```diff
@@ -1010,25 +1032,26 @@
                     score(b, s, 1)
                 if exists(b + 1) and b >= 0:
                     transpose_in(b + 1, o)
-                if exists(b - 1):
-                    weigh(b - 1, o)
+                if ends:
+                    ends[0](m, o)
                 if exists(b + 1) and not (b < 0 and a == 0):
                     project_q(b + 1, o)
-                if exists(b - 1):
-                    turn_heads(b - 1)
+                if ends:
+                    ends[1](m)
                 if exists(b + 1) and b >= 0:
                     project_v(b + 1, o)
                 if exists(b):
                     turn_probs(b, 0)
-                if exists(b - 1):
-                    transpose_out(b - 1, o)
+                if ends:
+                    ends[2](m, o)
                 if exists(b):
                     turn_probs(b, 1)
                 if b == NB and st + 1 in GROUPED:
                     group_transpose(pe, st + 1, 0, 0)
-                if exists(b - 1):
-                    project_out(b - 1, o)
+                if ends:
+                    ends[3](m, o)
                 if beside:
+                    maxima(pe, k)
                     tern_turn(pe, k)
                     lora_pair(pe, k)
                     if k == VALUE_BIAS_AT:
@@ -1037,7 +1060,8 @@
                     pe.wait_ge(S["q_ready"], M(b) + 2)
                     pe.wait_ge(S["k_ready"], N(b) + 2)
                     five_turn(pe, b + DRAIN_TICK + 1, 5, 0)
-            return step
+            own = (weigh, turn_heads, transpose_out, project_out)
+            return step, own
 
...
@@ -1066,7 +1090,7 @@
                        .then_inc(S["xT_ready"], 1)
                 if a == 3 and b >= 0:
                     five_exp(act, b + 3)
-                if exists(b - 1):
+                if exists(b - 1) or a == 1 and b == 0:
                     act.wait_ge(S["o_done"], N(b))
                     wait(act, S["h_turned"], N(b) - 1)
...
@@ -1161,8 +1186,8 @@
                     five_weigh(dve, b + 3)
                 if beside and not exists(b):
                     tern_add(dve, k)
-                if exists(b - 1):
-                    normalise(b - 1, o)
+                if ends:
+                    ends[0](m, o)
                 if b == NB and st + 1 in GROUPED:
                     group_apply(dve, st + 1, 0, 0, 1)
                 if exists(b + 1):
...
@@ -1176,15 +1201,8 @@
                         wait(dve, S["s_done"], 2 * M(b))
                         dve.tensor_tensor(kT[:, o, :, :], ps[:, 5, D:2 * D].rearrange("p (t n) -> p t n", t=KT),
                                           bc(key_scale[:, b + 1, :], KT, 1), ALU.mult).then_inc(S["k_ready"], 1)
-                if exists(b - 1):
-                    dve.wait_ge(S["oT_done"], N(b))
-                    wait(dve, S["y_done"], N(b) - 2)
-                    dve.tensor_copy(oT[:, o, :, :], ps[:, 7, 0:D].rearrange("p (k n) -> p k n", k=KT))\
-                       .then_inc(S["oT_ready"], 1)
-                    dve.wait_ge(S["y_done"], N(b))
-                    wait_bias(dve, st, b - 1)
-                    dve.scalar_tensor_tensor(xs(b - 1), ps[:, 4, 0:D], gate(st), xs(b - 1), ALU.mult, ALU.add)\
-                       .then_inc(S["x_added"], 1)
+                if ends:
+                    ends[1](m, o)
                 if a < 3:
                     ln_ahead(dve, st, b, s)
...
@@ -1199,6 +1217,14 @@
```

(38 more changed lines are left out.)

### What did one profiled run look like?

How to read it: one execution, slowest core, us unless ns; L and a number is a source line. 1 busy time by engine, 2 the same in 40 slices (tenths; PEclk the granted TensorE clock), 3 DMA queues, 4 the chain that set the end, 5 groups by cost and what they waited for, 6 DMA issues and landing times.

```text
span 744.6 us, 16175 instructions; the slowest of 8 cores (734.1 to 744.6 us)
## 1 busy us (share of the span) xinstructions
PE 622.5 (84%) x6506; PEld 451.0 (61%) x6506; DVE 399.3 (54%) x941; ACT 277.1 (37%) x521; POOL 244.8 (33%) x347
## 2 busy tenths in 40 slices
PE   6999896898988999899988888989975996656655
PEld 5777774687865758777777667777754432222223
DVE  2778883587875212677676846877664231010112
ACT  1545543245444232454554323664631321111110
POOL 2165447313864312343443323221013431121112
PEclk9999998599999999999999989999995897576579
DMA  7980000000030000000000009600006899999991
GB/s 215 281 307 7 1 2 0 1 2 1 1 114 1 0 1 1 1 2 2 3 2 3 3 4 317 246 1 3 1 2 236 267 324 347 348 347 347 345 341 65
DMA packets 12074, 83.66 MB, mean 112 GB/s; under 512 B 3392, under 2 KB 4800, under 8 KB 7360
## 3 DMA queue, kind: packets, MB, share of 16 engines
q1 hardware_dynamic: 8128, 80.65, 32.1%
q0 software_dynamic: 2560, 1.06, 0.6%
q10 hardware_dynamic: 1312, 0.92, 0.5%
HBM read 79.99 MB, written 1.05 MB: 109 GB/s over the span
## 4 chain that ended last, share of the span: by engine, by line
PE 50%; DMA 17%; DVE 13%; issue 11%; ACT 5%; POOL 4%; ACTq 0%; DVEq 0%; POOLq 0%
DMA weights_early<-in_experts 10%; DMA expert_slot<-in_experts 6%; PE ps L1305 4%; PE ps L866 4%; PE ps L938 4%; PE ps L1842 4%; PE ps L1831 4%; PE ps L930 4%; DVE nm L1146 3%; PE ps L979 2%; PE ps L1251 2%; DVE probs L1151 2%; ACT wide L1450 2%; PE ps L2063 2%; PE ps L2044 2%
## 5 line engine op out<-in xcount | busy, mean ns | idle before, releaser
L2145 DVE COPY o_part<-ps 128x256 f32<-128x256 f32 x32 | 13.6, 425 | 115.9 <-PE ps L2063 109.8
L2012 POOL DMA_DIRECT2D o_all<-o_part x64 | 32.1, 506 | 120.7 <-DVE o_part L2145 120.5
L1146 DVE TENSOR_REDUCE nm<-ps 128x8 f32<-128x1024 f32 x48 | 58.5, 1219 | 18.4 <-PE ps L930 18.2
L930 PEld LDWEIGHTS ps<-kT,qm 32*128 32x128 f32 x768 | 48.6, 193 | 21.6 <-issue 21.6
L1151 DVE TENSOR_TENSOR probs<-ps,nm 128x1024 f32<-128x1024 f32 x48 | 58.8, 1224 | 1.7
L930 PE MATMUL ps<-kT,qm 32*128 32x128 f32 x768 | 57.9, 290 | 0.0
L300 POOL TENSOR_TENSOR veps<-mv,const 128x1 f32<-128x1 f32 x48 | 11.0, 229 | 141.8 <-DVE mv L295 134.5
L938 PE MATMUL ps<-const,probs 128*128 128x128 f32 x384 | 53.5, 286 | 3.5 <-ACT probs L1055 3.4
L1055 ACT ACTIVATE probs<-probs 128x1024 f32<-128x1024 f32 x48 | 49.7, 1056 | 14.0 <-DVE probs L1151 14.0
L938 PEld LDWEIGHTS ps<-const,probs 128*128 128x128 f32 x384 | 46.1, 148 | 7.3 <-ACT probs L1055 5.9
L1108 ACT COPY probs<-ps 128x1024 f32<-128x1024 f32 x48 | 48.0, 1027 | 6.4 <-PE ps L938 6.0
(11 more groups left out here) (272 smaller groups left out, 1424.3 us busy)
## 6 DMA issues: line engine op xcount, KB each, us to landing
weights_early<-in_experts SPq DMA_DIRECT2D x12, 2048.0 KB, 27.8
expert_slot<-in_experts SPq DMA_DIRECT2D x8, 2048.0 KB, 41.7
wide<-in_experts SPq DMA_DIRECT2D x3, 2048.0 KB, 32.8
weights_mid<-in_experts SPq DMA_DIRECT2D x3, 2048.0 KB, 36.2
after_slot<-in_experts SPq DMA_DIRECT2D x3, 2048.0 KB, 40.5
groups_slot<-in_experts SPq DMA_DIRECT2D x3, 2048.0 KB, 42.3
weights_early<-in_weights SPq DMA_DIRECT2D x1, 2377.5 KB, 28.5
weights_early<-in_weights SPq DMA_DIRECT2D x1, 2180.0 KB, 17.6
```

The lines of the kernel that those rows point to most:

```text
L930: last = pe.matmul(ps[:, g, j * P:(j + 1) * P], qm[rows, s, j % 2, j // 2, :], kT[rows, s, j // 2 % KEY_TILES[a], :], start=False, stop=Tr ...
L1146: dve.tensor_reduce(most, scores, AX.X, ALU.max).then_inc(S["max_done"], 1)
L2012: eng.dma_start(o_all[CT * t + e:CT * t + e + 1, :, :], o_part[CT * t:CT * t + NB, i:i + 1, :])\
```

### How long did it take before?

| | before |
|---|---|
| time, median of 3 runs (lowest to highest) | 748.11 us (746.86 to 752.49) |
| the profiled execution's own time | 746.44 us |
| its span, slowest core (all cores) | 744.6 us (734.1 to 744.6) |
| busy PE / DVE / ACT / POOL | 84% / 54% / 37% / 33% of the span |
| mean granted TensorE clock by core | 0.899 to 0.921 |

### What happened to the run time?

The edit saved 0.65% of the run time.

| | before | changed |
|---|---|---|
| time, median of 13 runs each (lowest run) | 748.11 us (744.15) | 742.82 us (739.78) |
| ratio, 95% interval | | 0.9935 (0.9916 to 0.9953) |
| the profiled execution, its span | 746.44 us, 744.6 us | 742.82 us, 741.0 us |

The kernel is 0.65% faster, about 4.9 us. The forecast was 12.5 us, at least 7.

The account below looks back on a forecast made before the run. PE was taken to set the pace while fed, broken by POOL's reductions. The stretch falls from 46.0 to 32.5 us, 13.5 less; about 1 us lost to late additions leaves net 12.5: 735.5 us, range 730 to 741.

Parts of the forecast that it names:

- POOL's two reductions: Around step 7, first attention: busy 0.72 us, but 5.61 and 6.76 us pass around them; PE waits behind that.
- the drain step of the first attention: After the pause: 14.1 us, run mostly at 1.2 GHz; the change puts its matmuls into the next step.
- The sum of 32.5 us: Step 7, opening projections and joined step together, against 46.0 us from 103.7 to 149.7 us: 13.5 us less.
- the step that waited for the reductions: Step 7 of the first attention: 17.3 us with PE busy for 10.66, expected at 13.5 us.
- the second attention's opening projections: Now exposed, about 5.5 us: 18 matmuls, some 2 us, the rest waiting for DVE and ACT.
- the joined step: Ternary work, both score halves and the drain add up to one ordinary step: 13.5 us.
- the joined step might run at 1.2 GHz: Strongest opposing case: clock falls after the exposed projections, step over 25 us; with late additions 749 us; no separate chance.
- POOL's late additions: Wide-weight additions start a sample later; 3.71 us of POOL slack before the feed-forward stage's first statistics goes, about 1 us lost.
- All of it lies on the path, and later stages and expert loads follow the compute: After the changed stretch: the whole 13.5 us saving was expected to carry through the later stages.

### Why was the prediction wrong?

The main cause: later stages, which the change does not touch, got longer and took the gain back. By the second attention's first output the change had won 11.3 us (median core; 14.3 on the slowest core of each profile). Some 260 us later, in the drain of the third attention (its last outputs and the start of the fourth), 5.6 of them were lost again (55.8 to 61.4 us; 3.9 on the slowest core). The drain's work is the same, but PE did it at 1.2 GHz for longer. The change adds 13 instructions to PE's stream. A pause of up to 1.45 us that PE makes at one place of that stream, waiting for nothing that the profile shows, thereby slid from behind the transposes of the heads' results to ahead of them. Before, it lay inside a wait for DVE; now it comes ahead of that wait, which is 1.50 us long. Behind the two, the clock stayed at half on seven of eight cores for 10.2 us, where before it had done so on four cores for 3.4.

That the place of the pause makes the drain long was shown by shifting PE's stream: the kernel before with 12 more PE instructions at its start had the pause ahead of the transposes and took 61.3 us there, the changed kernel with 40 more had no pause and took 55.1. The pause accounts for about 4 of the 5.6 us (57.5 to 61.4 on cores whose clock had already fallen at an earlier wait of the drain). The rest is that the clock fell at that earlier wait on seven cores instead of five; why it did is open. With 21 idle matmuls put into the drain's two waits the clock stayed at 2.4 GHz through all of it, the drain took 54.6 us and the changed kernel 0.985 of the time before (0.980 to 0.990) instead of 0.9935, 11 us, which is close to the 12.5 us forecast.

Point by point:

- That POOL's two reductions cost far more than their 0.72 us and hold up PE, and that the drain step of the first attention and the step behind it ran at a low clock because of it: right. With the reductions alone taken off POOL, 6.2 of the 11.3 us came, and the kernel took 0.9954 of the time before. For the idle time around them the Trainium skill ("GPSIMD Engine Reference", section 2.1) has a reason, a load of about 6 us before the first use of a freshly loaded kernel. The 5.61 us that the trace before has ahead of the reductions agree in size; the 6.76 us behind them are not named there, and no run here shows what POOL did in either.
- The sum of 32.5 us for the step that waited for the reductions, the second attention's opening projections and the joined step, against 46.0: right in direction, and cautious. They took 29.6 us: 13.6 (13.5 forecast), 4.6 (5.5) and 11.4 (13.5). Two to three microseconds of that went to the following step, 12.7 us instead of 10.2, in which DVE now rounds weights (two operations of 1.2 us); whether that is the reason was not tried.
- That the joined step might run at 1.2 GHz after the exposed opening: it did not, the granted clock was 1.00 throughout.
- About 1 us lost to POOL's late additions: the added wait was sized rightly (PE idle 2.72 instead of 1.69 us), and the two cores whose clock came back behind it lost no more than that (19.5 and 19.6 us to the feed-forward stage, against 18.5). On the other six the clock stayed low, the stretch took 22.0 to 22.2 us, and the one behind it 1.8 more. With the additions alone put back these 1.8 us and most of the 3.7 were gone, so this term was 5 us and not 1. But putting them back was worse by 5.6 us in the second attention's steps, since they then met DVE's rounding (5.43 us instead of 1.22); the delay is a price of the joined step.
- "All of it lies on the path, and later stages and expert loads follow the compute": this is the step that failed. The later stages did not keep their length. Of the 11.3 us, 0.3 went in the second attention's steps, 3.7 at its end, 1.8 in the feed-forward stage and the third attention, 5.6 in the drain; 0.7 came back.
□ □ □ □ □
Scan the listing for the string "span", then copy every line where it appears.

Task solution:
span 744.6 us, 16175 instructions; the slowest of 8 cores (734.1 to 744.6 us)
## 1 busy us (share of the span) xinstructions
HBM read 79.99 MB, written 1.05 MB: 109 GB/s over the span
## 4 chain that ended last, share of the span: by engine, by line
| its span, slowest core (all cores) | 744.6 us (734.1 to 744.6) |
| busy PE / DVE / ACT / POOL | 84% / 54% / 37% / 33% of the span |
| the profiled execution, its span | 746.44 us, 744.6 us | 742.82 us, 741.0 us |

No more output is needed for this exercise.